2. Yeah. I agree that for distributed-persistent-memcache it's good.

2.5 Json is inefficient.

3. Yeah, but you usually shard indexes, say by user_id. So when you're filtering where user_id=x and column_b=y you hit only 1 node.

4. Things that don't have partial-updates are key-value dbs, right ? If yes, why don't you call yourself that till you actually have partial-updates ?

skjhn · on Feb 16, 2016

There are a handful of databases that implement map-reduce one way or another - CouchDB, Couchbase, and MongoDB off the top of my head. Views might be a CouchDB/Couchbase concept, but not incremental map-reduce.

In what way is JSON inefficient? Are we talking about size?

GSI indexes may or may not be partitioned. With GSI, depending on the index size and resources available, you would most likely NOT partition the index - that's the recommendation. You can create an index on user_id and column_b, place it on a specific node, and you'd only be hitting that node for a query. Especially if it's a covering index. Again, databases without GSI indexes have an index partition on every single node - that means hitting every single one for every single query. I'm still not sure what you're trying to get at.

I'm guessing you are referring to MongoDB shards and routers. However, that example doesn't make sense. If user_id is the shard key, then yes, the router sends the query to the right node. The same thing happens with Couchbase. Given the key, you get the document straight from the node that has it. However, if you have user_id, why are you querying on column_b too? Now, if user_id is not the shard key, then no, the router does not send the query to the right node, its sends the query to every single node.

I'm generalizing, but key-value databases are best for key-value operations on arbitrary data. Document databases understand JSON and, as such, can provide access via queries. With Couchbase, you can choose from views, N1QL (SQL), geospatial (built on views), or full-text search (preview). Pretty far off from a key-value store.

That, and it already has support for partial updates via N1QL. However, my assumption was that you were talking about partial updates via key-value operations.

true_religion · on Feb 16, 2016

Does CouchDB actually store the data in JSON format on disk? Or does it use a more specialized format?

Elasticsearch, for example, has a full featured JSON API, but stores documents on disk in Lucerne---not that you'd ever know that if you only perused the API.

skjhn · on Feb 16, 2016

I'm not sure about the format, but it's compressed.

dang · on Feb 15, 2016

> Yeah, right. Most of the things about it ARE wrong

You've clearly got some good points here, but please don't break the HN guidelines by introducing them that way.

ddorian43 · on Feb 16, 2016

I try to, but nosql discussions get pretty heated.

dang · on Feb 17, 2016

Lots of discussions do. The trick is not to post while heated, or at least to edit the excesses out.

tiagobraw · on Feb 15, 2016

My new year resolution was to learn Erlang.
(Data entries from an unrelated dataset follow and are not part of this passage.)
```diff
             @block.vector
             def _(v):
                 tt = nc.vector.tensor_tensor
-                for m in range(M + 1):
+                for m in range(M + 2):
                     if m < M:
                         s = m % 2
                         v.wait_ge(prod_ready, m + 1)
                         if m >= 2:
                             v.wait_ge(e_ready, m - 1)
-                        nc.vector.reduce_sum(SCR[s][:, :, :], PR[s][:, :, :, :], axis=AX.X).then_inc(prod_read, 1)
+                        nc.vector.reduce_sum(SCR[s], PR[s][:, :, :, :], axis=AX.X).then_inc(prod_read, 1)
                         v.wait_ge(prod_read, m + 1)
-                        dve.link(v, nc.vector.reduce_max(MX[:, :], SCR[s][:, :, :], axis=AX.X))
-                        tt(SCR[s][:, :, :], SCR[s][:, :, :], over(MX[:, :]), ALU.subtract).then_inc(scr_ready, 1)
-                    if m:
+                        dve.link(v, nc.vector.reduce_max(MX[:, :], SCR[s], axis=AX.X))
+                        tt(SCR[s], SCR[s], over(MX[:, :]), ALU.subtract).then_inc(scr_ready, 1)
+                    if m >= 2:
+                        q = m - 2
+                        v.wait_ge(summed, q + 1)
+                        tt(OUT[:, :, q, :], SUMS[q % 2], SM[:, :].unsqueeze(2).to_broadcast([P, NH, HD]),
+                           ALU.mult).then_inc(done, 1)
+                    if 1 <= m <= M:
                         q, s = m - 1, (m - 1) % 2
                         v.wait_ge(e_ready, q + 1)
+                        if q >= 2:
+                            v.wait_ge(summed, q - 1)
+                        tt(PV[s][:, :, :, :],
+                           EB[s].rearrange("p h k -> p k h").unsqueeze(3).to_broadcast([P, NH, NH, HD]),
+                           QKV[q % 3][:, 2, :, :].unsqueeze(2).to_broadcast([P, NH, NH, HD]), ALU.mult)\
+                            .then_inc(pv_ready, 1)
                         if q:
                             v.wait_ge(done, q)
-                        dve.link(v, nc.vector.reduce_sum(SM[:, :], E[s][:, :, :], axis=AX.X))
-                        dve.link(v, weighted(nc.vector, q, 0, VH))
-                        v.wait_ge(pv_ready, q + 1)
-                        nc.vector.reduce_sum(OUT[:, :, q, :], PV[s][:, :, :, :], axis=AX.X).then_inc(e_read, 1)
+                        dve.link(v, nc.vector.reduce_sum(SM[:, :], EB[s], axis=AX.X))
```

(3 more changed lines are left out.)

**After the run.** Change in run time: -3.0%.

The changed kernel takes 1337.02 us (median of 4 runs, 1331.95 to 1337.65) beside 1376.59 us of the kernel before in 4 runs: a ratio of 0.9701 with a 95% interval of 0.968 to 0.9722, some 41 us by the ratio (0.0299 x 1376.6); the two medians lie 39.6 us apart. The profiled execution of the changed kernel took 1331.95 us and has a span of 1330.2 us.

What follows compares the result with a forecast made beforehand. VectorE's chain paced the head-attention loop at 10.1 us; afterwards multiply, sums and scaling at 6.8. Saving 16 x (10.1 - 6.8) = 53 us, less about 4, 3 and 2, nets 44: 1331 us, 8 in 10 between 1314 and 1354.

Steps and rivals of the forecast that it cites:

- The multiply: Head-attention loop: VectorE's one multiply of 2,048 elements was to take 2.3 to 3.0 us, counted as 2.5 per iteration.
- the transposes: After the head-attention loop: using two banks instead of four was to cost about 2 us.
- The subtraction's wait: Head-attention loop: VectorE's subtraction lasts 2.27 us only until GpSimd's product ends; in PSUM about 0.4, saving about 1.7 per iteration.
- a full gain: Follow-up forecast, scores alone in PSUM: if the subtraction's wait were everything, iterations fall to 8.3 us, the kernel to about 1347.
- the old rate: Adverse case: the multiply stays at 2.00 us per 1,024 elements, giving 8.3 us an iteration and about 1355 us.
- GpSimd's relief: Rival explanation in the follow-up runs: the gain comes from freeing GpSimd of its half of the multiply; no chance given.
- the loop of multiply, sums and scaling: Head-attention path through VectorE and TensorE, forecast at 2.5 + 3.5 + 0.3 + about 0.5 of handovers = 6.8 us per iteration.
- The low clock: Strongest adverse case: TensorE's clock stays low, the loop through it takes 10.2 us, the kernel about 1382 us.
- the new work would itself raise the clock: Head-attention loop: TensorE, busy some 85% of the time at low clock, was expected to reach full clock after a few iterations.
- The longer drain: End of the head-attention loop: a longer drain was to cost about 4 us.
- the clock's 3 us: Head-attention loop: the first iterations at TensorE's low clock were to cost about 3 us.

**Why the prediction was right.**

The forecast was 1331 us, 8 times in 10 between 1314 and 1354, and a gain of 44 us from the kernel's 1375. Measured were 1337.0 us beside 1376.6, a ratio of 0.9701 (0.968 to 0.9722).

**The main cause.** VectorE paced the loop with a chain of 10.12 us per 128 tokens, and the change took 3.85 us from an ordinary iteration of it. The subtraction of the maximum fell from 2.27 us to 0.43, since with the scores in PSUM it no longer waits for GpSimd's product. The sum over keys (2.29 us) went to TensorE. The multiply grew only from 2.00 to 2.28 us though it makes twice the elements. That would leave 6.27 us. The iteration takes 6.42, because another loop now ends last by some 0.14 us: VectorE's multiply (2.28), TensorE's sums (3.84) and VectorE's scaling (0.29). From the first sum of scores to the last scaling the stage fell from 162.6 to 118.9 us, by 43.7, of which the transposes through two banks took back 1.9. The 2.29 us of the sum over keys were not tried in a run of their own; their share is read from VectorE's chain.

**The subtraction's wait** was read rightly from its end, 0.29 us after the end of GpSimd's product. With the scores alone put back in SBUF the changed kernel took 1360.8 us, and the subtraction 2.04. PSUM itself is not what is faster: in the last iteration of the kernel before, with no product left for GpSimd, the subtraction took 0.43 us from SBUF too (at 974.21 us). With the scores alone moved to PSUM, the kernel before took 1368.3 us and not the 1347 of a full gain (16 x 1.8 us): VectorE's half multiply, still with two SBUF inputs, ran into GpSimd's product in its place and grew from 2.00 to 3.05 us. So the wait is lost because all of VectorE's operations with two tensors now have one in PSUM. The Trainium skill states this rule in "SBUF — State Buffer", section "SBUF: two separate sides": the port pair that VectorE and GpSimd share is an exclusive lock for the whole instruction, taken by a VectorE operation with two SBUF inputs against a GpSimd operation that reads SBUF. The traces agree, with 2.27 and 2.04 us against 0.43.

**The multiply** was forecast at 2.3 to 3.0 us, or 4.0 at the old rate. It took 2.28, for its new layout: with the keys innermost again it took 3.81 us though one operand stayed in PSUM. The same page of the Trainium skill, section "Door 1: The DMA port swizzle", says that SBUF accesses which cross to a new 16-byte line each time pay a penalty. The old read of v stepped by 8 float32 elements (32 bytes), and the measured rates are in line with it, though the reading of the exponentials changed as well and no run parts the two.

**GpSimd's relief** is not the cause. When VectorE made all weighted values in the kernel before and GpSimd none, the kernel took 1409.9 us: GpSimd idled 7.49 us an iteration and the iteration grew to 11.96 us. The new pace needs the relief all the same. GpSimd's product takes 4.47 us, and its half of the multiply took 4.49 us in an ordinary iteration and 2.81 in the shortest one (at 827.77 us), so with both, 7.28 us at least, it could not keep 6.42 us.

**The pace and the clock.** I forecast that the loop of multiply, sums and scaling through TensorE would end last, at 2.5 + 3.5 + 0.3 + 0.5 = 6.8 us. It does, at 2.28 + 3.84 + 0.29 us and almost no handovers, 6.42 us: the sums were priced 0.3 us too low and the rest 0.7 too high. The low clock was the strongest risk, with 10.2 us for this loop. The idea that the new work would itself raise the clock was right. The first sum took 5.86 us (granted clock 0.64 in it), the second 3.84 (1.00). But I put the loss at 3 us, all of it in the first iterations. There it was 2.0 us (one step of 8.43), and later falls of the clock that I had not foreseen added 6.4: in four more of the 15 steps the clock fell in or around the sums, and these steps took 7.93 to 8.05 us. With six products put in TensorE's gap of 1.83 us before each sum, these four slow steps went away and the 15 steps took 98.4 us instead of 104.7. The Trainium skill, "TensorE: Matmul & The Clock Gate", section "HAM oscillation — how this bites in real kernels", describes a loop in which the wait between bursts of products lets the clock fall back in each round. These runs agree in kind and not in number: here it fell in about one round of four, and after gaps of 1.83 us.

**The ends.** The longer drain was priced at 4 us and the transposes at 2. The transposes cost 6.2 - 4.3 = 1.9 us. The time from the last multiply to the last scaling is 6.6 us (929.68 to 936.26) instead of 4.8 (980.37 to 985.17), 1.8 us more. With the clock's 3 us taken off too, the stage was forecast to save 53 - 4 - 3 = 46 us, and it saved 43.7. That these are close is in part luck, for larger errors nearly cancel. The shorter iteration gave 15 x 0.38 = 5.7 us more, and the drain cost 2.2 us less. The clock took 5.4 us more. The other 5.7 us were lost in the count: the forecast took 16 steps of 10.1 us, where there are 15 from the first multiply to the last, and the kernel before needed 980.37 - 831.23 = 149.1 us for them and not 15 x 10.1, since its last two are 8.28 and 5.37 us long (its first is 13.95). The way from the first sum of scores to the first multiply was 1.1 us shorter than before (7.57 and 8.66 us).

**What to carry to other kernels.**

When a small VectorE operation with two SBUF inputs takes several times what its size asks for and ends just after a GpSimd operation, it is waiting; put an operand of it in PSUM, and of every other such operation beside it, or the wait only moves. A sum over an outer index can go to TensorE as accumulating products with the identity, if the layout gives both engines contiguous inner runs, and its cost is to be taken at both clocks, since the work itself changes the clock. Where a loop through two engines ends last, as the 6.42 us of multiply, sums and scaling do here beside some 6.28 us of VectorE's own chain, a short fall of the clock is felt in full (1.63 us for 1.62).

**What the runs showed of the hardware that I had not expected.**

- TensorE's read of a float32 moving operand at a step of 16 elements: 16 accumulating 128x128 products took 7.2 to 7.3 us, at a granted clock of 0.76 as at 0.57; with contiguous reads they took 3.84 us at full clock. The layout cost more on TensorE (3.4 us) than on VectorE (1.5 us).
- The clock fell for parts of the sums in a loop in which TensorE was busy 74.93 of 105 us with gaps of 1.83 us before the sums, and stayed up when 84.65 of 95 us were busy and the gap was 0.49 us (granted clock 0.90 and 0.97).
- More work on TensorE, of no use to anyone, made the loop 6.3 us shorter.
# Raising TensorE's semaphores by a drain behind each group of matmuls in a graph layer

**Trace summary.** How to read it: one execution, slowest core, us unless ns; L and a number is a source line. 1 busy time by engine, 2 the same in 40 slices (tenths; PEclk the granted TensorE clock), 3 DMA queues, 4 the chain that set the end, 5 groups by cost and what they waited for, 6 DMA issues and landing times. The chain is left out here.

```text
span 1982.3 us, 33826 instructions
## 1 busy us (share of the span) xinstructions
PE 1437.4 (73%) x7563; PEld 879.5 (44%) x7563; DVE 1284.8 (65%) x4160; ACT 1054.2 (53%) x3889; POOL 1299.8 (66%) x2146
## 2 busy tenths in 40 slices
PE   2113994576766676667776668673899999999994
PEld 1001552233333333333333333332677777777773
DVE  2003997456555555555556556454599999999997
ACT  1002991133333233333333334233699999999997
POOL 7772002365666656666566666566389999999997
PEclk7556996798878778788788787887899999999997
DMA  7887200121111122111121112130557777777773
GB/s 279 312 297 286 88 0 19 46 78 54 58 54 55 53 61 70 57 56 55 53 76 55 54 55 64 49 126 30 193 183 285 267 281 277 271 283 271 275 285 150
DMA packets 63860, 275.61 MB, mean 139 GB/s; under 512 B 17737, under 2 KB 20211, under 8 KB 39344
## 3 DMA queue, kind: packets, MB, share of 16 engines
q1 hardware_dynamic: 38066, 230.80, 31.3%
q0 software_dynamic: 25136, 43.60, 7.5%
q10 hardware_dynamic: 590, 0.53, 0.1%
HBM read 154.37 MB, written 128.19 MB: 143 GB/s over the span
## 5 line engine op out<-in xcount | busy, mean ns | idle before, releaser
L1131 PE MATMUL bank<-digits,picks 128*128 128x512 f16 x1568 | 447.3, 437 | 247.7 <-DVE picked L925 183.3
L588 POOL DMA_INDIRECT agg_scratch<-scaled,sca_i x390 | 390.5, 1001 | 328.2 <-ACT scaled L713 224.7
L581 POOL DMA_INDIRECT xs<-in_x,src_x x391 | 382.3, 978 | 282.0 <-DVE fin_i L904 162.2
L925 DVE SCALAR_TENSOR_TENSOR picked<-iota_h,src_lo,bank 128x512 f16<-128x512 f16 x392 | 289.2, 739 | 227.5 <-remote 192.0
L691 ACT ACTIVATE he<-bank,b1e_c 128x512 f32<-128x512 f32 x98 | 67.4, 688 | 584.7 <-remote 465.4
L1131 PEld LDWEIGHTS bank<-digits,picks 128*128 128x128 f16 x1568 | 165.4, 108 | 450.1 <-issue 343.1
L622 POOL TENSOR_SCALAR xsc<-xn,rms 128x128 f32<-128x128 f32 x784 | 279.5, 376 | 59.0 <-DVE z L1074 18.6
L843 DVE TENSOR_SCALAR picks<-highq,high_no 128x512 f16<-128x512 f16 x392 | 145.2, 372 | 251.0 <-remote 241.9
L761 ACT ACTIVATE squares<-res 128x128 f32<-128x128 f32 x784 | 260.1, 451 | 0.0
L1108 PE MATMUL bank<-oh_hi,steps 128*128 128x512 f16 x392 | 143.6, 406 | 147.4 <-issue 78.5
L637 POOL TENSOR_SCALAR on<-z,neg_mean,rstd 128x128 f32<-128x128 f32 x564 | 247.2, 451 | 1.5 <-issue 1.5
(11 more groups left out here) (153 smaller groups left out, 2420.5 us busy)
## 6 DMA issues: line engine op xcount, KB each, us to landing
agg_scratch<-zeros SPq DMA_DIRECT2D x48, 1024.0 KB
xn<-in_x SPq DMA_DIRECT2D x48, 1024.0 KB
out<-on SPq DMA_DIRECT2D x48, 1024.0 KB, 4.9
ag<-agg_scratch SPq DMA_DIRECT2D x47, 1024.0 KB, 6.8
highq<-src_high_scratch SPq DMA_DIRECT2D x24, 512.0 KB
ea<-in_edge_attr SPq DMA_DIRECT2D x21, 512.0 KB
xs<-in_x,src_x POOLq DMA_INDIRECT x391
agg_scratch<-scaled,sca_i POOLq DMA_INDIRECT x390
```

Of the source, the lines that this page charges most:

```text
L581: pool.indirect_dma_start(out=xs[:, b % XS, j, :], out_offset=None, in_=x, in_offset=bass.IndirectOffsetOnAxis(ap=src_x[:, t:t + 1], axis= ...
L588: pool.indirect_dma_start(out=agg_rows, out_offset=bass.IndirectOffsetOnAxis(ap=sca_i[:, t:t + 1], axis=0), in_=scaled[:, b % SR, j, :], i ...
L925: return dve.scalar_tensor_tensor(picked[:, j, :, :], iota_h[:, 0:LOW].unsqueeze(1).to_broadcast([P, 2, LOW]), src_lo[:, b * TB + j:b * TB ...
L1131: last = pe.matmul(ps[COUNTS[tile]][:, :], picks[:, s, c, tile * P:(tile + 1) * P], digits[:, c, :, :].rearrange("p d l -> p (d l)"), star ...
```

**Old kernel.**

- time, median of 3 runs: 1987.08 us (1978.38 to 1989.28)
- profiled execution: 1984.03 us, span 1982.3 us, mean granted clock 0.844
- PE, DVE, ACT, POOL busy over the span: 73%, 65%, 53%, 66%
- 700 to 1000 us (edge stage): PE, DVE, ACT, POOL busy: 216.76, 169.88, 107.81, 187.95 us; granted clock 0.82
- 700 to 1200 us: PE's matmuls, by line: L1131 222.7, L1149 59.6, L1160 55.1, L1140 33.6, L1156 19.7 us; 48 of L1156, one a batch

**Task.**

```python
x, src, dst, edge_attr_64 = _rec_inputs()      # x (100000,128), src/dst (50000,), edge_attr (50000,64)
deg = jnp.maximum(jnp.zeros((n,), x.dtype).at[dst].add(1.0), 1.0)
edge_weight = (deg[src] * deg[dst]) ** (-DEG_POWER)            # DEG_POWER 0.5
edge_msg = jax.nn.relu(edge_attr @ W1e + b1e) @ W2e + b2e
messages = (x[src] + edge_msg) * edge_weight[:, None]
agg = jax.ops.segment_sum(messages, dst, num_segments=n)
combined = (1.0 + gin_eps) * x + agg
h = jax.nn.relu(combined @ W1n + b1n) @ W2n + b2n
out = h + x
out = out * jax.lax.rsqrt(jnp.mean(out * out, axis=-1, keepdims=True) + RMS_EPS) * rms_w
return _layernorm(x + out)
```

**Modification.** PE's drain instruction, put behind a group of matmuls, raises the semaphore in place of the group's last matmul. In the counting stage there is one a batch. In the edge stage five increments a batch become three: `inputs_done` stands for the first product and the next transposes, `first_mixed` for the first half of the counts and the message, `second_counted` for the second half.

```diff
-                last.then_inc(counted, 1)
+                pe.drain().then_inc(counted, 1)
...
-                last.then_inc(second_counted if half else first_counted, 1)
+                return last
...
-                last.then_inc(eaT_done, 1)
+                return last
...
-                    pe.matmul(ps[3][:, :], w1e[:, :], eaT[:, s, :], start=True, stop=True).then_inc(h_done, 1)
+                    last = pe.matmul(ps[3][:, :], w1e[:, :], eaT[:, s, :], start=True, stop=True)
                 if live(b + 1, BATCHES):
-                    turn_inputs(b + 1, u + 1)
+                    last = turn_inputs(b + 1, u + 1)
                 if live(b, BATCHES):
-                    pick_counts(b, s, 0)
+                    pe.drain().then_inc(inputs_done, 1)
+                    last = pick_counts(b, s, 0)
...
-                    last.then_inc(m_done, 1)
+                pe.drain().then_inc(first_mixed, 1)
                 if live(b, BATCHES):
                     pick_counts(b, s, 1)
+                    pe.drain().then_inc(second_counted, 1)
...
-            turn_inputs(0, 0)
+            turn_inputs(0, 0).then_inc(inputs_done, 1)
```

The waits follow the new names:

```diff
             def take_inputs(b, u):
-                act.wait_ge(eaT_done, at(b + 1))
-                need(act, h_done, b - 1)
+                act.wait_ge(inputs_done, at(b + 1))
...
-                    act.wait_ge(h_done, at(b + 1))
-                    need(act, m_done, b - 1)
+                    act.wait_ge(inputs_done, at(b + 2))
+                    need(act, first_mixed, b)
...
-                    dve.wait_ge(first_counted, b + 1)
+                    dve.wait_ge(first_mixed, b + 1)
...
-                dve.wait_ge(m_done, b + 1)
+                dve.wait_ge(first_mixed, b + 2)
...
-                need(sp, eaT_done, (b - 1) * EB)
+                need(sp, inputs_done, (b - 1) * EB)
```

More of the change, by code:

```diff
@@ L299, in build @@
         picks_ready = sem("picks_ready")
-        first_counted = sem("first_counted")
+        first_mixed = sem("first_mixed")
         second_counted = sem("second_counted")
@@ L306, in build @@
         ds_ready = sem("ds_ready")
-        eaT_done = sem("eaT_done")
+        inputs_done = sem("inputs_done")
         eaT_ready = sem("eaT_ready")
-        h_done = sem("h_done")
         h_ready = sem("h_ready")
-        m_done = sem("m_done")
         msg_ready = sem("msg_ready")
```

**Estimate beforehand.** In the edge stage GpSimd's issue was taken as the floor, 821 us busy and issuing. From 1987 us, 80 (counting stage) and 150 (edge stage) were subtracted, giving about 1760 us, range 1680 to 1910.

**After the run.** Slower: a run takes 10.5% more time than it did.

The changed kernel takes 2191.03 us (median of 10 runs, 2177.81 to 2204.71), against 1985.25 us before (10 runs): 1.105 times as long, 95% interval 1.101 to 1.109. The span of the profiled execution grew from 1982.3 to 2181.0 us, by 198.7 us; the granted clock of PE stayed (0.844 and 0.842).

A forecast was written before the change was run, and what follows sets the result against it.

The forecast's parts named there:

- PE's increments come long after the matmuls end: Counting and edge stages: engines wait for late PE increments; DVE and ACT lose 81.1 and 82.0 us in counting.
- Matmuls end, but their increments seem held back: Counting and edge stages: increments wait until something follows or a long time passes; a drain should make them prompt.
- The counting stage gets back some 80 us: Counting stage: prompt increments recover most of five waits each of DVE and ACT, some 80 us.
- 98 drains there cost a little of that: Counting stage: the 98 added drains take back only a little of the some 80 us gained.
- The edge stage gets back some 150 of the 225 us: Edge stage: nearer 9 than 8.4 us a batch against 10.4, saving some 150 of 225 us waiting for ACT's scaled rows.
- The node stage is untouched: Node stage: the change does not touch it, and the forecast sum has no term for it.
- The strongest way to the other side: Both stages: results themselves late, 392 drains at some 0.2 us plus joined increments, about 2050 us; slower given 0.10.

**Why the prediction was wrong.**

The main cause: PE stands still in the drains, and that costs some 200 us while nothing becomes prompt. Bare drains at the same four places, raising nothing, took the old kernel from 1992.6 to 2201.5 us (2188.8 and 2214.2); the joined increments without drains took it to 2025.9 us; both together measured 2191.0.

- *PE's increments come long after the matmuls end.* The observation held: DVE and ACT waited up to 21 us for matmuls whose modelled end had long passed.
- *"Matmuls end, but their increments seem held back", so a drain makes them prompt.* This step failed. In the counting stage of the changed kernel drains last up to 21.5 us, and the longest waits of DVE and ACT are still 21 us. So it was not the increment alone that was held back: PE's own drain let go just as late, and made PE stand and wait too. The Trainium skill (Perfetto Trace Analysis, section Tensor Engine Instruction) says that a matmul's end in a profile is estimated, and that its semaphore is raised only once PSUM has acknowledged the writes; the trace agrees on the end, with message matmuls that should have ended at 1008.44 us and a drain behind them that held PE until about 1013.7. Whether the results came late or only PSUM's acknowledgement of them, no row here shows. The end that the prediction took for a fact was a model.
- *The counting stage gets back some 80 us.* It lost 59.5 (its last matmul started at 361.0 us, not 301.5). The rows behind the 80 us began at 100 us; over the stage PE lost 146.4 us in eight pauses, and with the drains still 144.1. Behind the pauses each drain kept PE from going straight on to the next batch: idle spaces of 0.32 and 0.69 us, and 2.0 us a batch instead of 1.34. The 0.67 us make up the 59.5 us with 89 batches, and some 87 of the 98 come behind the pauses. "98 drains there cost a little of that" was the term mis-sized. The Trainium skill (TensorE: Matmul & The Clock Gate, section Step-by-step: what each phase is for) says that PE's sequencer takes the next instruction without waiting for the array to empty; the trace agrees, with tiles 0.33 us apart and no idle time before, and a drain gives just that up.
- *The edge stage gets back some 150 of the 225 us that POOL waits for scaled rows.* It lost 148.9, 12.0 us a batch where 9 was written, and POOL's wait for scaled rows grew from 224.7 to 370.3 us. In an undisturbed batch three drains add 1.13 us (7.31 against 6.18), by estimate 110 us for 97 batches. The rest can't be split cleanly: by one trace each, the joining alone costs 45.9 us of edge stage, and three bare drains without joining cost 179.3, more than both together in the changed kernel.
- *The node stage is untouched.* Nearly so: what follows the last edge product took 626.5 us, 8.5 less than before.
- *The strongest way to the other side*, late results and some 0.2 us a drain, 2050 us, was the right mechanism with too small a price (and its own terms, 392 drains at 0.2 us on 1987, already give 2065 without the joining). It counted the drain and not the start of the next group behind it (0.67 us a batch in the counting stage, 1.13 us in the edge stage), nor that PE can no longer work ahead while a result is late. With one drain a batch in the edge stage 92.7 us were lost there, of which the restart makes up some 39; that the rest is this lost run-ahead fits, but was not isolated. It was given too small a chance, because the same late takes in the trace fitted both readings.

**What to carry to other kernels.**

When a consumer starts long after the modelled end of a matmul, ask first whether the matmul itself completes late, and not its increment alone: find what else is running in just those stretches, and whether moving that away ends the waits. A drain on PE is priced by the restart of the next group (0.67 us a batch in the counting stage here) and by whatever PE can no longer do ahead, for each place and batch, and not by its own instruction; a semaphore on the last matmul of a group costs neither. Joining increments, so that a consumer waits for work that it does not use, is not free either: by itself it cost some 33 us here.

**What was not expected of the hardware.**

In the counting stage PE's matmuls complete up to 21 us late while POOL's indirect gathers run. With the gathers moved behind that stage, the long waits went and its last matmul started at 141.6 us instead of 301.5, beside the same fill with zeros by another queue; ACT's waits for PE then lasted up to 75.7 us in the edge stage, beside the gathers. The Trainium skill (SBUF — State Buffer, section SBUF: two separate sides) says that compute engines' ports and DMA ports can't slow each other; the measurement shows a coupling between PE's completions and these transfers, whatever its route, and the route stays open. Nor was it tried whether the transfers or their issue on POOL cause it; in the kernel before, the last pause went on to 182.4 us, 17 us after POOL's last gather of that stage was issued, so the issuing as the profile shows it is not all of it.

I am implementing a simple REST service with it and I'm loving its approach to concurrency and terseness. It is indeed a beautiful language.

pmarreck · on Feb 15, 2016

Obligatory "try Elixir too; it has the same semantics, a more Ruby-like syntax (which is a matter of preference) and actual macros, while still compiling down to the same BEAM!"

siscia · on Feb 15, 2016

Just being extremely pedantic here, but for the least statistician of us I believe is important.

Usually just have lower numbers in your benchmark doesn't actually means that your software runs faster, you should run a statistical test and see.

In this case, if we run a standard test the confidence for improved performance is basically 1, and it is definitely accepted.

However the claim of performance improved of 8%, well the confidence for that claim is of around ~83%, which is quite big, but lower than 95% usually expected in peer-reviewed journals.

Said so, I really enjoy the post :)

rdtsc · on Feb 15, 2016

Very well done. And I like the format -- "here are the steps I took from start to end".

Looking forward for more posts like this.

abrookewood · on Feb 16, 2016

When I think of optimisation, my first thought isn't to go and patch the source code for a large open source application! I'm impressed ... just not sure it would be my first step.